When Arthur Dent complained that he had not been informed of Council’s plans to bulldoze his house for a bypass, Mr Prosser, the Council officer, calmly told him that the plans had been on display for months - in the bottom of a locked filing cabinet stuck in a disused lavatory with a sign on the door saying ‘Beware of the Leopard’. Arthur found the plans there the day before the bulldozers showed up at his door.
A lot of New Zealand’s government data feels about as inaccessible as the council plans that Arthur Dent eventually found in the classic Hitchhiker’s Guide to the Galaxy. And, just like those ‘open’ council plans for Arthur’s house, government data can have consequence in the real world. Opening the data up could do rather some good in building trust and enabling better policy.
Last week, InternetNZ held its annual NetHui at Te Papa. The event brings together a motley assortment of tech geeks and aficionados, policy wonks, social justice warriors and tech law experts. The sessions at NetHui can be rather wide-ranging, and you get the chance to chat with a lot of people you might not otherwise run into.
One theme running through rather a few sessions was a feeling that Kiwis are subject to Big Data rather than participants in it who are enabled to use data to help them to understand and shape the communities in which they live. That feeling builds resentment of the use of data in policymaking.
And it isn’t hard to understand why.
The formal barriers to accessing a lot of government data are rather substantial. New Zealand’s most sensitive data is held in secure data labs under highly restricted access. Researchers wanting to use it must prove that they have sufficient training in statistics and can only use the data within approved research projects. Very sensitive personal data held in the data lab, even though it is anonymised, has to be well-protected.
Even confidentialised random samples from larger datasets, where identifying details have been stripped out, might as well be behind signs warning to Beware of the Leopard. Access to that data is rather difficult.
But even for data that is properly open, data literacy can be a substantial barrier to participation. You have to know what data you need for any particular question, where to find it, how to get it, and then how to analyse it. Not everyone has a copy of Excel, let alone more powerful statistical software like Stata (expensive, powerful and simple to use) or R (free, powerful, and with a big learning curve).

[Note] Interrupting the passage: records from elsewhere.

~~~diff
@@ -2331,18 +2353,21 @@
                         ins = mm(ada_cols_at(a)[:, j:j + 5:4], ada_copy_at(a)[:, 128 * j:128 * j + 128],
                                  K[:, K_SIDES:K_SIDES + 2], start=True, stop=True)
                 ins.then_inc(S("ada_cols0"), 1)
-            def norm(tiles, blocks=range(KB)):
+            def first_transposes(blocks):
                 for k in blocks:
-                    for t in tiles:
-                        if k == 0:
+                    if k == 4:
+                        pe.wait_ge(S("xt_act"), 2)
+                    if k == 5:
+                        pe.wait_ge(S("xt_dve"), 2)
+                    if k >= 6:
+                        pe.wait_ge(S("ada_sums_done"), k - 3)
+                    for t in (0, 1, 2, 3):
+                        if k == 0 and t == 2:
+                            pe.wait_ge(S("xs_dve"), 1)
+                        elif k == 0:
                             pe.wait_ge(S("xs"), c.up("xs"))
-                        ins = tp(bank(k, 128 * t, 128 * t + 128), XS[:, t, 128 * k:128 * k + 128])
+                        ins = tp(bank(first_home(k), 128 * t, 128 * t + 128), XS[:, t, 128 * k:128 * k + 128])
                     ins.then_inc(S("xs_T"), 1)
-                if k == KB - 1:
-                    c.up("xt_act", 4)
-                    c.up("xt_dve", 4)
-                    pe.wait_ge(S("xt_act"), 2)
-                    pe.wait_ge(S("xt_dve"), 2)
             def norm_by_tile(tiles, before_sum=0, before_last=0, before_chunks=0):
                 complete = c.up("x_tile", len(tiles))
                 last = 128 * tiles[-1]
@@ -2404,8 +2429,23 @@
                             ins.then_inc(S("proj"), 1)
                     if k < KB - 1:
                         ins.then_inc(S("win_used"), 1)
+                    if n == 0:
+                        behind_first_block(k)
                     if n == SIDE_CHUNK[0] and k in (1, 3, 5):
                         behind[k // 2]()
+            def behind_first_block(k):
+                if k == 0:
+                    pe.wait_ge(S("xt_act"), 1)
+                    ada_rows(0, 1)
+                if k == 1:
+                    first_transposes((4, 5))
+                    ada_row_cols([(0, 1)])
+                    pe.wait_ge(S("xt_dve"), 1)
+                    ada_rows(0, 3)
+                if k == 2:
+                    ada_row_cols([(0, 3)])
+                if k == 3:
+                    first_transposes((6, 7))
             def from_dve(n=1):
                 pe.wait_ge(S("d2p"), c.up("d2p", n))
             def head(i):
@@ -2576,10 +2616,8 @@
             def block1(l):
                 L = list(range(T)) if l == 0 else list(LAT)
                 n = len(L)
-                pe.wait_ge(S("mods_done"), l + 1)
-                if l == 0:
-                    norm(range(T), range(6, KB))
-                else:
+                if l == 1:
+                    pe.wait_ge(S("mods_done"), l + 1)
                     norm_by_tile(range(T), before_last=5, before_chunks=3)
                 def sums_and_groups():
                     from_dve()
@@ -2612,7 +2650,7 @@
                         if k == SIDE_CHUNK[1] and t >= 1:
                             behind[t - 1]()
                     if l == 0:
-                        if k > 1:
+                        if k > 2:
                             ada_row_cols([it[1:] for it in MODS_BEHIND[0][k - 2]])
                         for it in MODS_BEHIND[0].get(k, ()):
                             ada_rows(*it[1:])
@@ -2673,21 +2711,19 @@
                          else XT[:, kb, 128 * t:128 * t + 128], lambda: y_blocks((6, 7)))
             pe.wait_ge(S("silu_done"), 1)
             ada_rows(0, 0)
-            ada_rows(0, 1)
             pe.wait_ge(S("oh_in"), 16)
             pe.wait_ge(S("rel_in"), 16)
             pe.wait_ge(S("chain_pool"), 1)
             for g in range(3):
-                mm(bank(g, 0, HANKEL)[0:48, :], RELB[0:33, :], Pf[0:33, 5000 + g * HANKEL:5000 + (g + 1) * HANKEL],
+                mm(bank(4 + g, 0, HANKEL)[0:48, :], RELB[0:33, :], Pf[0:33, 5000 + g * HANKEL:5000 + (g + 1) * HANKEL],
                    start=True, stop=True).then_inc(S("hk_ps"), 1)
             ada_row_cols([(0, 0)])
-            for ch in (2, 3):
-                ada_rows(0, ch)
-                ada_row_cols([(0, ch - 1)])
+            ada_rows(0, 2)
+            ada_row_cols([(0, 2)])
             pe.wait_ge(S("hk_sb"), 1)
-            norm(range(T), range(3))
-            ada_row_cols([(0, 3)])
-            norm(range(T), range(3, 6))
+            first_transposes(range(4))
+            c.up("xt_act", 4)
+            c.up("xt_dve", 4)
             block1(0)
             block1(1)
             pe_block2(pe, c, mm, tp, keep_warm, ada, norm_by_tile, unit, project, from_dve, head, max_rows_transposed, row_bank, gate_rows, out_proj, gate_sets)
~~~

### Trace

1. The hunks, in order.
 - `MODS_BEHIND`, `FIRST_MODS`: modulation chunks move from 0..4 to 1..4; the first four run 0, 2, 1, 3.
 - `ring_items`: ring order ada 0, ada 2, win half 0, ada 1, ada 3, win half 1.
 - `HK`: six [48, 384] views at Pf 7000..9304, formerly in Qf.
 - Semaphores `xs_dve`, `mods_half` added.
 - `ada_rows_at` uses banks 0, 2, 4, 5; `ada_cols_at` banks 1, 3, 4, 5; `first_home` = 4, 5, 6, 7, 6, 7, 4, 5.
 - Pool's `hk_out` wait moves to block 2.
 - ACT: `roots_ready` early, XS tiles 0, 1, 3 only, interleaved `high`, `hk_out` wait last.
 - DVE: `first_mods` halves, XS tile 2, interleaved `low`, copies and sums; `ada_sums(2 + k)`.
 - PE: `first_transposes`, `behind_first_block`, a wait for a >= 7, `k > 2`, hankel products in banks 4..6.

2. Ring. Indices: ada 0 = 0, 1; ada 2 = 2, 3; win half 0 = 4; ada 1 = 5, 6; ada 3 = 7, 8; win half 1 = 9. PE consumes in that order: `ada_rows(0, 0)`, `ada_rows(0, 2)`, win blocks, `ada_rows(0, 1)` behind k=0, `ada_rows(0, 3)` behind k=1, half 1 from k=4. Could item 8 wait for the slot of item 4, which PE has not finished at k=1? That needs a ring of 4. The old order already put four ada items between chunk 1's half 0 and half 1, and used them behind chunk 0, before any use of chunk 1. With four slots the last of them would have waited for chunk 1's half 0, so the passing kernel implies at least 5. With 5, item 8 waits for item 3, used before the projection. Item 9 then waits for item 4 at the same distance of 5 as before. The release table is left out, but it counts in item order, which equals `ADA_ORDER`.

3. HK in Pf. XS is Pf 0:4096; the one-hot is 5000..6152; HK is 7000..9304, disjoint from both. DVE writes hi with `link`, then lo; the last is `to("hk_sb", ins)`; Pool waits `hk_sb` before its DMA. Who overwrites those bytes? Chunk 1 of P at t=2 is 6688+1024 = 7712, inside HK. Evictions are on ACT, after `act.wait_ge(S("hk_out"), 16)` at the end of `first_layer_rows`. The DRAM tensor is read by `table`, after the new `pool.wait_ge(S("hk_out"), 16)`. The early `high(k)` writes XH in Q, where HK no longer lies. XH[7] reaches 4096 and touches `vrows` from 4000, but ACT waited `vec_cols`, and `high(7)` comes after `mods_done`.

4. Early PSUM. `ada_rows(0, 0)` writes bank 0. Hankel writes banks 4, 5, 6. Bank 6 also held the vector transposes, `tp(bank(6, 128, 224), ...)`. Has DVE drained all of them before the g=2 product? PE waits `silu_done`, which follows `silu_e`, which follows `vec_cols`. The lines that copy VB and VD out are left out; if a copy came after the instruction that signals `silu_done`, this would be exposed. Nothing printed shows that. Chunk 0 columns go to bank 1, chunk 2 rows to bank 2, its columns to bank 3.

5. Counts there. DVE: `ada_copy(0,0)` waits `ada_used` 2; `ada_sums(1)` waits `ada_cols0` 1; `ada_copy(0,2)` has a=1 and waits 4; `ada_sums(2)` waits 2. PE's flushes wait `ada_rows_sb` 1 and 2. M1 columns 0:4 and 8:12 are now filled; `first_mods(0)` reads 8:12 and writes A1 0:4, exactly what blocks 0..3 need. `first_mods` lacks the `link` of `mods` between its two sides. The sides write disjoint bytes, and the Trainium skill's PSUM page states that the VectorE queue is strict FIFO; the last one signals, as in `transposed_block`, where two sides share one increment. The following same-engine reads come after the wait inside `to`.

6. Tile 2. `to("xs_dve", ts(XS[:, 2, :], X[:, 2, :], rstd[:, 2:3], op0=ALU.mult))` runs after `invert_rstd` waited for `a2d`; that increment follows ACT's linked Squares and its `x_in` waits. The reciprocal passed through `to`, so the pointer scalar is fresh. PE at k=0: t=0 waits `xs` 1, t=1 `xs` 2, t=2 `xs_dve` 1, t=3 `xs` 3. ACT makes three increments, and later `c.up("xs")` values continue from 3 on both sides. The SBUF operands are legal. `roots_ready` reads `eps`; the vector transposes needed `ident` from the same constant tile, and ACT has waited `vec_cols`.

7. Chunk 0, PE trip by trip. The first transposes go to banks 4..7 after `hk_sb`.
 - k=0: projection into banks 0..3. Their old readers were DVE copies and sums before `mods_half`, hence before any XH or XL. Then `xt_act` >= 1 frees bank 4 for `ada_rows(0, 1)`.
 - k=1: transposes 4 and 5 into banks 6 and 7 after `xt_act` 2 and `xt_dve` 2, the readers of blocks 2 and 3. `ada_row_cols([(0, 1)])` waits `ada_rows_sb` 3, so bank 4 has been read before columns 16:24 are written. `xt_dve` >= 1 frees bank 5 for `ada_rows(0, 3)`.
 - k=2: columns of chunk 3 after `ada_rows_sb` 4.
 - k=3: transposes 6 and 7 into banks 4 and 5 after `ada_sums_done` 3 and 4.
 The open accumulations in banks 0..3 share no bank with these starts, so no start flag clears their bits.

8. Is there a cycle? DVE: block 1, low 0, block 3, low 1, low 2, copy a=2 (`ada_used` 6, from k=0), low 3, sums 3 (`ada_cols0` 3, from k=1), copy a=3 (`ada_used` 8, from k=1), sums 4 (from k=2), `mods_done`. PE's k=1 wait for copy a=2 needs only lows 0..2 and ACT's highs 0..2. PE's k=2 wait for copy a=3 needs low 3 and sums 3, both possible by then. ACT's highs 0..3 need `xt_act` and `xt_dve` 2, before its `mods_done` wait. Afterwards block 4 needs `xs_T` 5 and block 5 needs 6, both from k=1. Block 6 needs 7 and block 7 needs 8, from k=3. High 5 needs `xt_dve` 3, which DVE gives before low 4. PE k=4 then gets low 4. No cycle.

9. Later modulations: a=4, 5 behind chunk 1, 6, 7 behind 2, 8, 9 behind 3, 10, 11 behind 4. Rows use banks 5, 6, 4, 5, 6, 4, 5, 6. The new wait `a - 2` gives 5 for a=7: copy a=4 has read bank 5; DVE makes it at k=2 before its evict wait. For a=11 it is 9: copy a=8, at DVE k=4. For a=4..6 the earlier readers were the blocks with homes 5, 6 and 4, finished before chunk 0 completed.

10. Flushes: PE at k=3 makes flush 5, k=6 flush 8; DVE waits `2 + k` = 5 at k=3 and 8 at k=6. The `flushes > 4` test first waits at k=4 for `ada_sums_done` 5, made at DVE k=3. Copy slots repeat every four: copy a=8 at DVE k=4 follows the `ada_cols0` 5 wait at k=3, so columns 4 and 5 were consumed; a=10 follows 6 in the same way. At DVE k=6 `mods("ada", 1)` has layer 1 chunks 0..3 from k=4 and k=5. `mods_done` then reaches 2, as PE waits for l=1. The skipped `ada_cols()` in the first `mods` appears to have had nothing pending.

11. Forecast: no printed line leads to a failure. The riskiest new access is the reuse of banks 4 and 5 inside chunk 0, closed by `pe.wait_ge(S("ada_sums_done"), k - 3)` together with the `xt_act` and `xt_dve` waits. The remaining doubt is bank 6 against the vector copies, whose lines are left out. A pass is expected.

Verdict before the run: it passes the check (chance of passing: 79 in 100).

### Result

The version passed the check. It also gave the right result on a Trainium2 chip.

The combined barriers mean that, for a lot of people, government data is something that’s done to them rather than something they can really use. It is even true within government. Our think tank has done a fair bit of work on education; a fairly regular, and accurate, complaint from school leaders is that while they spend countless hours in submitting data up to the Ministry of Education, they receive little back from the Ministry that could help them in improving their schools. The view from those outside of the system can be bleaker.
It all makes for a difficult problem. Social licence for data like that held in the Statistics New Zealand Integrated Data Infrastructure would disappear if anyone’s personal details were ever compromised. But social licence for that data can also disappear when the people whose details make up that data see little benefit in it, are locked out of it.
But there is a way through it.
Well over a decade ago, when I was Senior Lecturer in Economics at Canterbury, I assigned projects using sensitive microdata. The students in my course on Public Choice had check whether survey respondents’ political policy preferences tended to line up with their personal interests and whether, in the broad, policy tended to match public opinion.
We were able to do that, using American General Social Survey data, because of a wonderful web interface hosted by the University of California at Berkeley. The survey includes a lot of very sensitive personal questions, ranging from income and health to sexuality and policy preferences. Berkeley’s web interface allows anyone in the world to run simple statistical tests without ever having to see the confidential data that sits in the database. The students could check whether survey respondents’ income, or those respondents’ education, or their scores on a vocabulary test, were stronger predictors of policy preferences.
But nothing comparable exists in New Zealand, even a decade later. Anyone wanting to run even simple checks on important policy questions in must jump through hoops impossible for most people to hurdle. Meanwhile, over 100 other countries have signed up with the University of Minnesota’s Integrated Public Use Microdata Series (IPUMS), which provides the same kind of simple web tool as Berkeley to enable people to use their own data. It is easier for most Kiwis to access and use other countries’ data than it is to access their own.
That builds resentment among those who, unfortunately correctly, see themselves as having data done to them rather than something that enables their own civic participation. When only the anointed few are allowed the key to the proverbial locked filing cabinet in the basement, and the plans that they there work on matter for policies that affect peoples’ lives, it is not that surprising that the subjects of that data would prefer to layer on even more controls restricting access, or blow up the filing cabinet entirely.
More substantially opening up New Zealand’s locked data filing cabinets to enable people to use their own data would not just help ensure social licence for that data, it would also strengthen government accountability. When anyone with a web browser can run simple checks on whether changes in policy improve outcomes, it is easier to avoid the kind of surprise that Arthur Dent found lurking in the planner’s disused lavatory.